Optimization of engine performance, emission and combustion parameters by using mixed nonedible oil biodiesel with nano-additives using hybrid techniques

Abstract

The current study is focused on three nonedible oils resource such as Ceiba pentandra, Mahua longifolia, and Azadirachta indica mixed together in a specific proportion for biodiesel production. The produced biodiesel serves as an alternative fuel source for operating a variable compression ratio diesel engine, addressing escalating environmental pollution and stringent emission standards. A nano-additive comprising CaO–TiO2 is incorporated into biodiesel blends to enhance engine performance and mitigate emissions.

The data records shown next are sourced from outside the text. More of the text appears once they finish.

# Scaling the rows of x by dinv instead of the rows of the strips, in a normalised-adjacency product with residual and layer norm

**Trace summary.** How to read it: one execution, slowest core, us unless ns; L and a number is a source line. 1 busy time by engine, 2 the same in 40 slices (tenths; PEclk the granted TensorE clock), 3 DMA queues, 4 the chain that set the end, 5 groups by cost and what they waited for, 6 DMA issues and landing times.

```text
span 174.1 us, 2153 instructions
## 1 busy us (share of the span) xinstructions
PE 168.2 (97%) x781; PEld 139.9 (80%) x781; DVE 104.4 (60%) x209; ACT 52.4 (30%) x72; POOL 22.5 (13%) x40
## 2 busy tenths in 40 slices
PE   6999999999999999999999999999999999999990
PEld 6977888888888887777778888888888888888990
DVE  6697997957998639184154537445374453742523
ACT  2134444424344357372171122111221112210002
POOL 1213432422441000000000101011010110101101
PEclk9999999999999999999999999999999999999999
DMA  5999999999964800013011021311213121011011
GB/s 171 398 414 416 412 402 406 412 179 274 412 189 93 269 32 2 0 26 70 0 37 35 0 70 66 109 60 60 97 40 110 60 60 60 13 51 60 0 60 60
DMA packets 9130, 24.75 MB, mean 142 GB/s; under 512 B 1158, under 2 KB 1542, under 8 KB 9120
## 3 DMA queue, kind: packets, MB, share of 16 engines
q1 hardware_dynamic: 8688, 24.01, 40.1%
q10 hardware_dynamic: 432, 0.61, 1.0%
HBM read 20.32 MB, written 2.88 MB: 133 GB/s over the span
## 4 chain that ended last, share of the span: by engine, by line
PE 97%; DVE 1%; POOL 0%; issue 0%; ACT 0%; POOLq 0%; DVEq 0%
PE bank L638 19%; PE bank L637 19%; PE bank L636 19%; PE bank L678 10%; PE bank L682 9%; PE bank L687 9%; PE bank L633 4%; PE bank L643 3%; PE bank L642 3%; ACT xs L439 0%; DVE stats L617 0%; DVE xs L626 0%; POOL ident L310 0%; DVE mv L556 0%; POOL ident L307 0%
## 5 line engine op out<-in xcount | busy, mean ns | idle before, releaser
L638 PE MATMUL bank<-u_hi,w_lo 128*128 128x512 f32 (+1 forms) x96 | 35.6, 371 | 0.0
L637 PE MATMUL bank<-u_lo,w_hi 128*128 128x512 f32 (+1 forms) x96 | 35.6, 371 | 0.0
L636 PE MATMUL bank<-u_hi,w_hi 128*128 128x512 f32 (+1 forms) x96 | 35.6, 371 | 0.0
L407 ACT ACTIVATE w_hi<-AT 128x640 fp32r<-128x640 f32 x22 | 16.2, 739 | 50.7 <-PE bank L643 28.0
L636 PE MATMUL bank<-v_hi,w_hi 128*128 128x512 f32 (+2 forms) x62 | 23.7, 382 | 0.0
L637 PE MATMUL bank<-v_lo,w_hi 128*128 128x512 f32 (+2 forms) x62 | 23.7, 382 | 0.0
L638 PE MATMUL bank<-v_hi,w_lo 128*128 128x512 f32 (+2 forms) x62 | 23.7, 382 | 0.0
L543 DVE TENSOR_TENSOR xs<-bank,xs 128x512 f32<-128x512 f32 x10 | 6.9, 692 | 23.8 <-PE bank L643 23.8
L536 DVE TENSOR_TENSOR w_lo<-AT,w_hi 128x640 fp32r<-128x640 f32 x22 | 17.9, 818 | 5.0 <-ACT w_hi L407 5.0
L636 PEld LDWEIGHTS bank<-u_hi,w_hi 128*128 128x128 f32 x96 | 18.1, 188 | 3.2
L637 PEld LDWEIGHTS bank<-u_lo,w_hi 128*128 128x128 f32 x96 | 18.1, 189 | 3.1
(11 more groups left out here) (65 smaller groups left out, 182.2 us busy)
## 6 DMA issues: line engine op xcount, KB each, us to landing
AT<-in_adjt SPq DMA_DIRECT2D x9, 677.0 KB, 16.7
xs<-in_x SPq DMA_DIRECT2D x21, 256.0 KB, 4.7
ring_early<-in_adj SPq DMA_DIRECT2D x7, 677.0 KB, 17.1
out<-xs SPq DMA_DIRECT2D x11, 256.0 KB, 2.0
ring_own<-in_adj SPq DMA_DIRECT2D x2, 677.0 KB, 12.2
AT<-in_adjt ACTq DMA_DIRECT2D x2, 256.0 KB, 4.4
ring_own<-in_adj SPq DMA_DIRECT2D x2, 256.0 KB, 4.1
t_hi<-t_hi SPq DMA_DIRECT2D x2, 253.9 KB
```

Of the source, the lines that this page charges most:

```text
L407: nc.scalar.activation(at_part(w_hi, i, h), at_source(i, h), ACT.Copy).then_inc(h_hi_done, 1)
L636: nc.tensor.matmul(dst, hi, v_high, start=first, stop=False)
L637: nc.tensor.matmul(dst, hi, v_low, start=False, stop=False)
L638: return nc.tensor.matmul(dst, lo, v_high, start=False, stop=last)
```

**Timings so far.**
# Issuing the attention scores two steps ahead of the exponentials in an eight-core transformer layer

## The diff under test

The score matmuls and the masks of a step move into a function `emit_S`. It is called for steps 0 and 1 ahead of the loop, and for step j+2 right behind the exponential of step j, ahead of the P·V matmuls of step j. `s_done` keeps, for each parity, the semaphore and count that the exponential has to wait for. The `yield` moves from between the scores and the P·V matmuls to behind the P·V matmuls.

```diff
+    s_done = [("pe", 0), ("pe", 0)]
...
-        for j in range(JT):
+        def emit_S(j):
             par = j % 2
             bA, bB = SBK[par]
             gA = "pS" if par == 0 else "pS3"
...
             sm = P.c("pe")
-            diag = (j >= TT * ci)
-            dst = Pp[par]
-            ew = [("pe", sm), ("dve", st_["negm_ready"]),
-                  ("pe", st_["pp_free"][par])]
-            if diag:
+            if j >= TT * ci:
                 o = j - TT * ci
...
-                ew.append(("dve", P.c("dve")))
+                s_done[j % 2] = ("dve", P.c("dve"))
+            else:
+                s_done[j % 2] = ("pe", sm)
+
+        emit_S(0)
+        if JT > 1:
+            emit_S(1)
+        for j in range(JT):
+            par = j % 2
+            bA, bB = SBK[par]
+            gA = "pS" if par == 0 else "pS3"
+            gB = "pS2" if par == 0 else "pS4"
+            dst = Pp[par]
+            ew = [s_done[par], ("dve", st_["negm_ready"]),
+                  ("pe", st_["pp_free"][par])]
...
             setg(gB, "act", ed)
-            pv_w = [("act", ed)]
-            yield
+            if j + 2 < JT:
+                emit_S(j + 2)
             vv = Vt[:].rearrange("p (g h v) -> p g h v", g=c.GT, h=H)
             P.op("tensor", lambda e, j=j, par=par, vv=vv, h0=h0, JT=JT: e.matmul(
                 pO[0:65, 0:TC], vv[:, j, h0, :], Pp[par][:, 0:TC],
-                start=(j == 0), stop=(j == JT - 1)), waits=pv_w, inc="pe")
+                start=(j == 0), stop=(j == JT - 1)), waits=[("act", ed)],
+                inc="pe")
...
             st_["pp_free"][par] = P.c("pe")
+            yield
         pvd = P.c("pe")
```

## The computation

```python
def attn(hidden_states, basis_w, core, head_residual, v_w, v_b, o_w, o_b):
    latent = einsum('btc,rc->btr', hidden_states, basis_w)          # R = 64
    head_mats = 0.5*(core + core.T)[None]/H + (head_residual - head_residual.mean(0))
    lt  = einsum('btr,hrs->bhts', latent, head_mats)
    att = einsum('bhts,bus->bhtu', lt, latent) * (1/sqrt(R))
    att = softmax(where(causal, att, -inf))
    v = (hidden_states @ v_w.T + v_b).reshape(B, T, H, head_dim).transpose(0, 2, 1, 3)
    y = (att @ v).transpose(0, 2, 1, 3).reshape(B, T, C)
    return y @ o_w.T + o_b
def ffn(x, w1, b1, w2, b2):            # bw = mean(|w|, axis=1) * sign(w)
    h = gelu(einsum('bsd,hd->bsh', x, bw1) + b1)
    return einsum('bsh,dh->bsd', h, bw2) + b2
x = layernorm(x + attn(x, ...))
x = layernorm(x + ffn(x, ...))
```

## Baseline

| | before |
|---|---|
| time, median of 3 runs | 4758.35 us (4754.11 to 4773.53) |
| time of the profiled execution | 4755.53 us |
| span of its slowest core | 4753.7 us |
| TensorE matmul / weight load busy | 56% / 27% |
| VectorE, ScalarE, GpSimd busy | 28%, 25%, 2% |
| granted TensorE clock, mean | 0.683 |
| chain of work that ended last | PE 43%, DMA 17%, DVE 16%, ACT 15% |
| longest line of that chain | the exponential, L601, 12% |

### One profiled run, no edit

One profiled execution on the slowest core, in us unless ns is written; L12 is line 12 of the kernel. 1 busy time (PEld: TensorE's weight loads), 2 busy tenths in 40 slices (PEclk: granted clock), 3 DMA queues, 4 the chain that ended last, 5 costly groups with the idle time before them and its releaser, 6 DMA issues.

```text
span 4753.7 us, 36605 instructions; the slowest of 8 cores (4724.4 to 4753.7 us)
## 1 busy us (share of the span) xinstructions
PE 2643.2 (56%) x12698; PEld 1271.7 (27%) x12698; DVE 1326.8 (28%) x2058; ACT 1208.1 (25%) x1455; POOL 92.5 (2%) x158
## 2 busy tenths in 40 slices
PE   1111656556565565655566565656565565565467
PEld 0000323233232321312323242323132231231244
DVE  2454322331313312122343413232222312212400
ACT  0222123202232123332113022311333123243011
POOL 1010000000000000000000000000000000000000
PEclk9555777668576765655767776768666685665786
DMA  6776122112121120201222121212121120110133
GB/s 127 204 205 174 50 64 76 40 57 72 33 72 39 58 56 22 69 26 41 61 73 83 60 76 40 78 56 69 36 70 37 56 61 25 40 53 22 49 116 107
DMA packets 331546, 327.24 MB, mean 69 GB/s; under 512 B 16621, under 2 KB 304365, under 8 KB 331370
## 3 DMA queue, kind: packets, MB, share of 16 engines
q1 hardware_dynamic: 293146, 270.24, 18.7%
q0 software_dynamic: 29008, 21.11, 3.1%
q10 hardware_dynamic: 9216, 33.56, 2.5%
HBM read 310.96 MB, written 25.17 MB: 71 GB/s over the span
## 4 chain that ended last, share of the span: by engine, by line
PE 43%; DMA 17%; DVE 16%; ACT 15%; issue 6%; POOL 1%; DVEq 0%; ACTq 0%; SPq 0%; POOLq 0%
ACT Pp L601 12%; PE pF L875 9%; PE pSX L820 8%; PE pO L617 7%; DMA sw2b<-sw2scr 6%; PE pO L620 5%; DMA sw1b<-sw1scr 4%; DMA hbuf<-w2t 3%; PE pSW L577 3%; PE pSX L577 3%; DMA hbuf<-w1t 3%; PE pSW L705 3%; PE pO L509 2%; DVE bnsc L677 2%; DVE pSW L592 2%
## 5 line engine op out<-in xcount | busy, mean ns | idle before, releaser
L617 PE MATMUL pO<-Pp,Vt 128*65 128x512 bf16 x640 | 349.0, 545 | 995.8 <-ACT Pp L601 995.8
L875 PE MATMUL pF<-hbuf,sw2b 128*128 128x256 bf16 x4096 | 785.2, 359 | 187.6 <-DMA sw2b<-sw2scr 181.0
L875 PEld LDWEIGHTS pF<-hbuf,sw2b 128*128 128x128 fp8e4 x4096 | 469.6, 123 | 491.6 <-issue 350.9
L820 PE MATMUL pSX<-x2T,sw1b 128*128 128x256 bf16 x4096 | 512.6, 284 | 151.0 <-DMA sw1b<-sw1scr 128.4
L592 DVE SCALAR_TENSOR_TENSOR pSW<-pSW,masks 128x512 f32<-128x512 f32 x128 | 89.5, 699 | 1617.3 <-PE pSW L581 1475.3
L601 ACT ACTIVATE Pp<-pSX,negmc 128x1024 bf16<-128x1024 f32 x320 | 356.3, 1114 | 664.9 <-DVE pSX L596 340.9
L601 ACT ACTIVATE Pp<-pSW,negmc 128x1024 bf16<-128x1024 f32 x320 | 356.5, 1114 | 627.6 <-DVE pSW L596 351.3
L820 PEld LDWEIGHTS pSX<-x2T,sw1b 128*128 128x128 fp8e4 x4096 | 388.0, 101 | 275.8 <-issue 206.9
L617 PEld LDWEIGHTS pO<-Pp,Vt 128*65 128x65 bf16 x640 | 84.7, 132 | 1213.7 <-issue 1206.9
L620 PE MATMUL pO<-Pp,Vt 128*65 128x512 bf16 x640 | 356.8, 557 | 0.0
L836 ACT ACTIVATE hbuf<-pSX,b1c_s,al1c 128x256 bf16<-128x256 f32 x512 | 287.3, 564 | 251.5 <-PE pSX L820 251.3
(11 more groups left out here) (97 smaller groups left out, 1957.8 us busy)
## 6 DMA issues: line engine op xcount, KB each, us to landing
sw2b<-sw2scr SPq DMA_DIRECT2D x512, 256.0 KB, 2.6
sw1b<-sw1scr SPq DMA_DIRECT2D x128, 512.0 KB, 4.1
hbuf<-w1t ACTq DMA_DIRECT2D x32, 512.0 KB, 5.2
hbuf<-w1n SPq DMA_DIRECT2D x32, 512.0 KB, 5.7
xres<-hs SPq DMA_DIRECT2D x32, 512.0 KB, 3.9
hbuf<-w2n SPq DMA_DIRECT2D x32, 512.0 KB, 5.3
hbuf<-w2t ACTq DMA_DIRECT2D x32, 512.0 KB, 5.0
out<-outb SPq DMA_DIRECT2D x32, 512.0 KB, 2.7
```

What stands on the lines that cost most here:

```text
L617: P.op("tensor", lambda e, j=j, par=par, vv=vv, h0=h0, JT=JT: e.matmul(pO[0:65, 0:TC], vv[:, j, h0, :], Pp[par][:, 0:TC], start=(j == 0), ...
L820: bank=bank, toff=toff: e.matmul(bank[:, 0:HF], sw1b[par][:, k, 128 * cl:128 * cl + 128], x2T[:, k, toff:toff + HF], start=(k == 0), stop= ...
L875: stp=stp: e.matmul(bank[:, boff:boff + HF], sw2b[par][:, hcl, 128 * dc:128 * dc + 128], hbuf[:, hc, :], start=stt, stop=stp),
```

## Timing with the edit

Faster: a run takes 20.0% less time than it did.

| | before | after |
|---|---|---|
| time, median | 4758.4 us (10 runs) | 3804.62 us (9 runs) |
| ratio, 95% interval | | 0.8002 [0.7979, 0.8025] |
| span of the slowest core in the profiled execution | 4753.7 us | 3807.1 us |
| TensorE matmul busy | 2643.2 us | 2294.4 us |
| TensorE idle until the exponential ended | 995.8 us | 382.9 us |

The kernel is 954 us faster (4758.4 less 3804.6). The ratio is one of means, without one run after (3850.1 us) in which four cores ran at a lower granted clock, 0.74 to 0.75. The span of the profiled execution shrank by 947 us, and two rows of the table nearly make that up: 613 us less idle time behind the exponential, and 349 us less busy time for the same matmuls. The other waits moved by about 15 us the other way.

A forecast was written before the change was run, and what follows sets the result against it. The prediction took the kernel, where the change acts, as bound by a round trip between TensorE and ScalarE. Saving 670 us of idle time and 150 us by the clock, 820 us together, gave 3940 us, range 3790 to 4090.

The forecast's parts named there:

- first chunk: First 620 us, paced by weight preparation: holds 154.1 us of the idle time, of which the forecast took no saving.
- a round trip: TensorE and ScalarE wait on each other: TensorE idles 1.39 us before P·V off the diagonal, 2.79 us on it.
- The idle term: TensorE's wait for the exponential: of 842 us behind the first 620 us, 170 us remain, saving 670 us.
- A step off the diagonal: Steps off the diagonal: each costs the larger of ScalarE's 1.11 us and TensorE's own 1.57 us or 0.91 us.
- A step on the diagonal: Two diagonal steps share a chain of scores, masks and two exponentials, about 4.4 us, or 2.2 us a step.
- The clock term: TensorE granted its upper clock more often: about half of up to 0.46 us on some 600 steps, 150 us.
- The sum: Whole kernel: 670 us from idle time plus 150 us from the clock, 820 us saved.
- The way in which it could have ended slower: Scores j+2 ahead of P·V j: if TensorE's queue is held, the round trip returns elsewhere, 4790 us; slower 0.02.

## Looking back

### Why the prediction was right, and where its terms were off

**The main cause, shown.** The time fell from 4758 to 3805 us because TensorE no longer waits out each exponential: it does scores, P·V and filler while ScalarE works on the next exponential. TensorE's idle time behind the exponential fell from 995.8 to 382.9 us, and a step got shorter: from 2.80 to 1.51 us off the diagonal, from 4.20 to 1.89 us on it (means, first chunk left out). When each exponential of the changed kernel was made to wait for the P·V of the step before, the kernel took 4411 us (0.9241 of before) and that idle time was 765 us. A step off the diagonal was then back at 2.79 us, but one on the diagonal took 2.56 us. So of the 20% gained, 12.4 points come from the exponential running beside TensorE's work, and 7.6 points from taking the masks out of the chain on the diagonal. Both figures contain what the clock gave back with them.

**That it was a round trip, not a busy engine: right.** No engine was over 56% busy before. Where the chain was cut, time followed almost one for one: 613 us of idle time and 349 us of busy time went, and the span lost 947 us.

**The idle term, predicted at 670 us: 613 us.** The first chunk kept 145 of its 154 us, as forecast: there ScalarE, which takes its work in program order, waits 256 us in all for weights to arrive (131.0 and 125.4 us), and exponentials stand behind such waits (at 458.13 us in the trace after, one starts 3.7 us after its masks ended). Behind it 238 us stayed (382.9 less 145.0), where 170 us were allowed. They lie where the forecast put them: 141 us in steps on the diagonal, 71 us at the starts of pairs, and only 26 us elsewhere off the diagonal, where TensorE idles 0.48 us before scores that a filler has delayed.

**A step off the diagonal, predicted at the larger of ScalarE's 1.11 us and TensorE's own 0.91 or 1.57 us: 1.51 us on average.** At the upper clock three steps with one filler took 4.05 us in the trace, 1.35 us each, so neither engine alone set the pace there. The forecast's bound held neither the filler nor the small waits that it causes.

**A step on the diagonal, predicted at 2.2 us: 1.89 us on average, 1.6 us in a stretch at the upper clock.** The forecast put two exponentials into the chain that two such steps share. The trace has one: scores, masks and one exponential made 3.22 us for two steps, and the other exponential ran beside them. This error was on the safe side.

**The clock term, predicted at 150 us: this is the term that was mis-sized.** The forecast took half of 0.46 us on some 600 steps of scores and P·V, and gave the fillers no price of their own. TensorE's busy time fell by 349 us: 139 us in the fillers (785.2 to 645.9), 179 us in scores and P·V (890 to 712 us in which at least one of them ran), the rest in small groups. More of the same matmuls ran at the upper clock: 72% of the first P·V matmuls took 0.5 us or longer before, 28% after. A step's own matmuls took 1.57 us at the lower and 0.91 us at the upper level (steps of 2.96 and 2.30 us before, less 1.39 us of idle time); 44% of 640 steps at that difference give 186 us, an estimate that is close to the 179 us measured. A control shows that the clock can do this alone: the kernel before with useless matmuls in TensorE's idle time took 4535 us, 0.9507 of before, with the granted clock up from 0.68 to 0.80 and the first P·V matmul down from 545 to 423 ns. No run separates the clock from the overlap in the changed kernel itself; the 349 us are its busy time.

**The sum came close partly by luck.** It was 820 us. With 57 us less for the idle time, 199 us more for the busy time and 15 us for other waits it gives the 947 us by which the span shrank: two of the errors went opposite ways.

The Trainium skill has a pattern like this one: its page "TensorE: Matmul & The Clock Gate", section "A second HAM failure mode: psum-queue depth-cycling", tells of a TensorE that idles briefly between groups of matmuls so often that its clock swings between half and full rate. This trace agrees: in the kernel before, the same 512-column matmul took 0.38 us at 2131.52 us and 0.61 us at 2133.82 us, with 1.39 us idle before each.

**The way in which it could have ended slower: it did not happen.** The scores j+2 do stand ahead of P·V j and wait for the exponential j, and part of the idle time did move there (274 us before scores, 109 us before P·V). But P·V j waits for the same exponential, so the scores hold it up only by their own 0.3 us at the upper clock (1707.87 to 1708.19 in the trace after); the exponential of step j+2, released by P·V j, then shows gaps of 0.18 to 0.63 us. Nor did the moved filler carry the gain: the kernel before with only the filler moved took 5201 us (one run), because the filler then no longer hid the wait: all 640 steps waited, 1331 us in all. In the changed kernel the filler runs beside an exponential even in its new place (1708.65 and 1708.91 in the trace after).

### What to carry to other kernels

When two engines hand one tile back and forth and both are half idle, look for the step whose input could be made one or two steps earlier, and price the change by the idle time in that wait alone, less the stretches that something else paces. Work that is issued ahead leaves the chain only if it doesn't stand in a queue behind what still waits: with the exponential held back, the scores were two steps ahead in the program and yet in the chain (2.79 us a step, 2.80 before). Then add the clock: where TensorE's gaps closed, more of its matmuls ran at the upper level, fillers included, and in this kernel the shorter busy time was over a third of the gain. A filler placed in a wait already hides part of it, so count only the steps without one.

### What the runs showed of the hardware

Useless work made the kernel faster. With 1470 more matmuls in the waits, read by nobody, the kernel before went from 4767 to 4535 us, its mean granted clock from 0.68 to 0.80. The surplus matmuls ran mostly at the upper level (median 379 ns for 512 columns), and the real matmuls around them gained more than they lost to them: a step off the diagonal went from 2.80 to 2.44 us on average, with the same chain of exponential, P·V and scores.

The matrix undergoes experimentation and validation using Box-Behnken Design, Deep Belief Network, and a hybrid DBN-based Arithmetic Optimization Algorithm to optimize engine parameters for achieving higher brake thermal efficiency, lower emission rates, and reduced brake-specific fuel consumption. All the experiments are conducted by varying the engine load, speed, quantity of nano-additives and biodiesel blend. The final empirical model is more significant for DBN with a regression coefficient greater than 0.99. The converged optimized input parametric ranges are load 60 %, biodiesel 25 %, nano-additive 20 wt% and engine speed 1400 rpm. When comparing diesel fuel with CaO–TiO2 biodiesel, the proposed method resulted in significant improvements, including a 41 % reduction in brake-specific fuel consumption, a 32 % decrease in CO emissions, a 25 % decrease in NOX emissions, and a 16.9 % increase in brake thermal efficiency.